The main motivation to attempt this problem in the Enron Dataset is that, since email is a noisy and the email usage varies considerably among users, it is important to study this problem on a larger collection of data. In other words, we expect that the CC Prediction task will vary considerably among different Enron users. Not only do different users store distinct amounts of messages, but also different ways to use email (for instance, secretaries typically exchange email messages with more people than technical positions).

In order to obtain labeled data, a straightforward procedure is to remove one or more of the "true" CC-recipients from the original message, and then consider this address as the label to be predicted. The output of the algorithms will output a ranked list with the most likely recipients for each message in a test collection. To evaluate performance, we intend to use three different methods: average precision at rank 1, average rank and precision-recall curves. These methods in combination should reveal more the nature of the task.

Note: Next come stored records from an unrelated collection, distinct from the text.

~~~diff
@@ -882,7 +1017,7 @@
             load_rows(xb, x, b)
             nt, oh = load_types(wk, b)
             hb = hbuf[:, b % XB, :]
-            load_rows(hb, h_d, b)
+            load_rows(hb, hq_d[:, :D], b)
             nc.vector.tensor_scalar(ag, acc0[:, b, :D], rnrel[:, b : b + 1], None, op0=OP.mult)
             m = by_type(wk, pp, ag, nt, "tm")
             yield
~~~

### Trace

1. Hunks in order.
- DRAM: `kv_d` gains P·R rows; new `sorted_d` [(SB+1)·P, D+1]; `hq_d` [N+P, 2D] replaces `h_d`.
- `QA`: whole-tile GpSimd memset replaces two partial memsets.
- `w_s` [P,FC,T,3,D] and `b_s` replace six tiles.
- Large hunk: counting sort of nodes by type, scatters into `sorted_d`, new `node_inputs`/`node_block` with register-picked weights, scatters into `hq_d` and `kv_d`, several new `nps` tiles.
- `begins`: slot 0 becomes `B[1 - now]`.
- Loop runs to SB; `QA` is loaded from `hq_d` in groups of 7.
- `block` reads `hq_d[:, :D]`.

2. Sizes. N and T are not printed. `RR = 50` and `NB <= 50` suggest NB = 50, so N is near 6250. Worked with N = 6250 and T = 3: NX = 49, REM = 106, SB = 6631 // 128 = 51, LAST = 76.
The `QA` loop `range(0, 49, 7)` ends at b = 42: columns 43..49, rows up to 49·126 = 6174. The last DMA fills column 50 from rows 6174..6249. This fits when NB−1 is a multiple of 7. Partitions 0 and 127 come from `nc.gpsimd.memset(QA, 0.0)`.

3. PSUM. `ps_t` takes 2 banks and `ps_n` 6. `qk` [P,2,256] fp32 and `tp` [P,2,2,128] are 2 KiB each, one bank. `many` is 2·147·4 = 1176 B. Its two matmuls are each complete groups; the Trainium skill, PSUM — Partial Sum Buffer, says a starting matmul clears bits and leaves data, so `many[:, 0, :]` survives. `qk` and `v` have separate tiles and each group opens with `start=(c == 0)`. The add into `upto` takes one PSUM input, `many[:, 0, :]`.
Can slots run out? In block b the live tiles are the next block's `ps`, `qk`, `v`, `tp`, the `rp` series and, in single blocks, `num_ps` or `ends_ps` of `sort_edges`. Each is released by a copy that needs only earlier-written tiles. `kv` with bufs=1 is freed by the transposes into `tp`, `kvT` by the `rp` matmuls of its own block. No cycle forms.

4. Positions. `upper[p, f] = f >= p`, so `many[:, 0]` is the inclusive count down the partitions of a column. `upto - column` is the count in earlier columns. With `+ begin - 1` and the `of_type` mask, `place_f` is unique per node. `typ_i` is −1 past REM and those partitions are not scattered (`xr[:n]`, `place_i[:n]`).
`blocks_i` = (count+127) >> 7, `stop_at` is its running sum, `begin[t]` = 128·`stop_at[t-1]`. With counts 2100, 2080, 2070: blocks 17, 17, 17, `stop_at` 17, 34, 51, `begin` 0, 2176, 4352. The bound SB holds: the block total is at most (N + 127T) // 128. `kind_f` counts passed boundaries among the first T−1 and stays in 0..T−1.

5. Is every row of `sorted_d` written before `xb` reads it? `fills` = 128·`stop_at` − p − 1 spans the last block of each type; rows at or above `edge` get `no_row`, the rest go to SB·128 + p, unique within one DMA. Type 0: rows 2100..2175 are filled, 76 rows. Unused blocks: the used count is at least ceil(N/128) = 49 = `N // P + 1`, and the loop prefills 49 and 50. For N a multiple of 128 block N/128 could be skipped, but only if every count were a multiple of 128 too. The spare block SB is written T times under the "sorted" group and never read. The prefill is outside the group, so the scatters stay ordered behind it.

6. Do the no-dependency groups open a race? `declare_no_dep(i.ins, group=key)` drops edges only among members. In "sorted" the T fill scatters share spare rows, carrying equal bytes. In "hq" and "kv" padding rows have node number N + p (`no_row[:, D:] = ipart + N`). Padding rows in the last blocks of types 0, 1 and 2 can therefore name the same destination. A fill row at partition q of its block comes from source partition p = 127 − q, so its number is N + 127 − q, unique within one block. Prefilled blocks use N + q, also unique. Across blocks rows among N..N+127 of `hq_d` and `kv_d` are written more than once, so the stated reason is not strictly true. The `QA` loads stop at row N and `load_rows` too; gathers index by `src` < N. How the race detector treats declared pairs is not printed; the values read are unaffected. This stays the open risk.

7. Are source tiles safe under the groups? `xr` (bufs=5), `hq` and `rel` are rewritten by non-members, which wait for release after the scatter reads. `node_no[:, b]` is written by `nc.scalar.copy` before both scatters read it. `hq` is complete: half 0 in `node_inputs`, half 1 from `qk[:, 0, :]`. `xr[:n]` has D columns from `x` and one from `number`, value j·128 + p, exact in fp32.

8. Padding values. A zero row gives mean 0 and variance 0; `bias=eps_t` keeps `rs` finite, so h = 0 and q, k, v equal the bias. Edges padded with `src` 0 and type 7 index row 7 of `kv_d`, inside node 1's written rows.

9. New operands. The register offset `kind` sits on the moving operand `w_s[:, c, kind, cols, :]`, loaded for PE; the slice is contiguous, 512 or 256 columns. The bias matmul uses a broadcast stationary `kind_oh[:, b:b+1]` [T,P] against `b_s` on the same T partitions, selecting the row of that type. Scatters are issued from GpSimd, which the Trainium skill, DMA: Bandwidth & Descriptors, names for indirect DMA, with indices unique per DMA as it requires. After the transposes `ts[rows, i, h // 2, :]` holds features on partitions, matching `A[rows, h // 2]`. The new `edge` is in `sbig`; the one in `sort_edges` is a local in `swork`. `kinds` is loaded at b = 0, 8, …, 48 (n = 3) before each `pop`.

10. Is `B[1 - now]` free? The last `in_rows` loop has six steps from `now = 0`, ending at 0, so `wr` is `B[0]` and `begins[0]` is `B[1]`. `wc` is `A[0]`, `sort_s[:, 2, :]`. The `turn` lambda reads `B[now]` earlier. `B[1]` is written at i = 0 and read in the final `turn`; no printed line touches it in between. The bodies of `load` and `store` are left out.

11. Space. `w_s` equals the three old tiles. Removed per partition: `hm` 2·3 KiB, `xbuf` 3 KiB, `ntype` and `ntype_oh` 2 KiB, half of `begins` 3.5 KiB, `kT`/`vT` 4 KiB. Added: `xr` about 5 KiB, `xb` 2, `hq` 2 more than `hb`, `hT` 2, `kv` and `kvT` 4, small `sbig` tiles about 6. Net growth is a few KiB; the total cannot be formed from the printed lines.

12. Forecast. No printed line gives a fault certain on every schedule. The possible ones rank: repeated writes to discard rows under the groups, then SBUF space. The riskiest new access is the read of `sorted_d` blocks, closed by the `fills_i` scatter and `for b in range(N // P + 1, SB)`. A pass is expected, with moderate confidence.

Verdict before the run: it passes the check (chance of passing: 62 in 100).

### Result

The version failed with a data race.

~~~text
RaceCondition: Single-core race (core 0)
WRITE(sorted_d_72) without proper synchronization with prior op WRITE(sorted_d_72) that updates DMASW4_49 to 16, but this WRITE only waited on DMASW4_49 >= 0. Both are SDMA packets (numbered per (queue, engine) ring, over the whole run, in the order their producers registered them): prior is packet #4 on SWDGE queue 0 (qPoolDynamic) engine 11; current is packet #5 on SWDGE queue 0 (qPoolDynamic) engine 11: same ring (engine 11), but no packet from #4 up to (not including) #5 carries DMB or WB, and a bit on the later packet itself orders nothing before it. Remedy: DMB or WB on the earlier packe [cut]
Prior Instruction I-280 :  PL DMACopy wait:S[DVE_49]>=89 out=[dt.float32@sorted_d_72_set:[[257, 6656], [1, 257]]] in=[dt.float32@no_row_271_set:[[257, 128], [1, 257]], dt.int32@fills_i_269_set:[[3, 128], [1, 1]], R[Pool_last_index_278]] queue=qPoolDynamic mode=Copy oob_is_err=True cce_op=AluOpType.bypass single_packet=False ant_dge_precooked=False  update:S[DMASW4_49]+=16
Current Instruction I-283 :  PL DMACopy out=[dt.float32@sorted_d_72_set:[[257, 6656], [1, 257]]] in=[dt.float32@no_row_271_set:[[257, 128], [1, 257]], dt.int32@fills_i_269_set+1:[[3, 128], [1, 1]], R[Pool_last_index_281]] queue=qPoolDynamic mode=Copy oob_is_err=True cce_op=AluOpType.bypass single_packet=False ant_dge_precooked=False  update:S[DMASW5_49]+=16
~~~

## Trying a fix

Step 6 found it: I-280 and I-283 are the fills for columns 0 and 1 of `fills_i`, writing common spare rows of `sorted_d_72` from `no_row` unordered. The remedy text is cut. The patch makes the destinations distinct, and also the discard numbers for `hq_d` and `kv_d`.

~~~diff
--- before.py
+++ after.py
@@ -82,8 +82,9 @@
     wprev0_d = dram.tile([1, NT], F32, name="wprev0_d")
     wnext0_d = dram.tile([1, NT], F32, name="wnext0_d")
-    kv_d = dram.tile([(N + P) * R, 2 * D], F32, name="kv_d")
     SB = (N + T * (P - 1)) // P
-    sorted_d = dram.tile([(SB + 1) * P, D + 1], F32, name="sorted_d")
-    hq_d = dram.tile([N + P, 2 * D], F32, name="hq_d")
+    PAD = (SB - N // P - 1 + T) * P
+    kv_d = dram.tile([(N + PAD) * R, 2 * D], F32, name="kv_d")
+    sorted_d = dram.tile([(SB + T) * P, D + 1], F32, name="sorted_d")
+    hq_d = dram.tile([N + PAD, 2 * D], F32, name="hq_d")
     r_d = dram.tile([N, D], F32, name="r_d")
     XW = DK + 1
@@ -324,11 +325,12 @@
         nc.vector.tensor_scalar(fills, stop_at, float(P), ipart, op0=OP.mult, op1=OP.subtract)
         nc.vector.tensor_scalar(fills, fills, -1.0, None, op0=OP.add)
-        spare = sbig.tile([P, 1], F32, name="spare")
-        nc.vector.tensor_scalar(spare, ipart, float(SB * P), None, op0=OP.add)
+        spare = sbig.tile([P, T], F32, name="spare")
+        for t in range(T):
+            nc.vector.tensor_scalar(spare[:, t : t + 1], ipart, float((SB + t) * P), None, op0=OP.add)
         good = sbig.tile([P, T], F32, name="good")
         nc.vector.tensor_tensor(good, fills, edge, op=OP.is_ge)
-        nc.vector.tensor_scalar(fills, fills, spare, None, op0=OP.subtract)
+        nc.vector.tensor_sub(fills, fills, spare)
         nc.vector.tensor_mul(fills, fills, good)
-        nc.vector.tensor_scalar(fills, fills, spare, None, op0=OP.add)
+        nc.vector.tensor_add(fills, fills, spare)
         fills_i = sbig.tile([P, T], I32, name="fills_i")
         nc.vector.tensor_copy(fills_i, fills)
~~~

Dataset, Parsing, Methods, Results and Analysis can be found in the final report.

Final Report

The final report can be found here.

References

[1] Introducing the Enron Corpus, Bryan Klimt & Yiming Yang, CEAS 2004

[2] CC Prediction with Graphical Models, Chris Pal & Andrew McCallum, CEAS 2006

[3]  On-line Supervised Spam Filter Evaluation, G. Cormack & T. Lynam, ACM Transactions on Information Systems, to appear, 2006.

[4]  Graph-Based Ranking Algorithms for E-mail Expertise Analysis Byron Dom, Iris Eiron, Alex Cozzi & Yi Zhang, Data Mining and Knowledge Discovery Workshop(DMKD2003) in ACM SIGMOD 2003

[5] Expertise identification using email communications, Christopher S. Campbell, Paul P. Maglio, Alex Cozzi & Byron Dom, CIKM 2003

[6] The Enron Corpus: A New Dataset for Email Classification Research B. Klimt and Y. Yang., ECML 2004

[7] An Application of Machine Learning to E-Mail Filtering., J. Rennie,  iFile:  In Proc. KDD00 Workshop on Text Mining, Boston, 2000.

[8] Empirical Analysis of Predictive Algorithms for Collaborative Filtering, J. S. Breese, D. Heckerman and C. Kadie, UAI, 1998.

[9] A C/Matlab Toolkit for collaborative filtering, http://www-2.cs.cmu.edu/~lebanon/IR-lab.htm, 2003.

[10] Extracting social networks and contact information from email and the Web,  Aron Culotta, Ron Bekkerman & Andrew McCallum, CEAS 2004.

[11] Detecting Action-Items in Email , Paul N. Bennett and Jaime Carbonell, SIGIR 2005.

[12] Enterprise track, 2005. URL: http://www.ins.cwi.nl/projects/trec-ent/wiki/.

[13] Finding Experts and their Details in E-mail Corpora, K. Balog and M. de Rijke. In: 15th International World Wide Web Conference (WWW2006), 2006.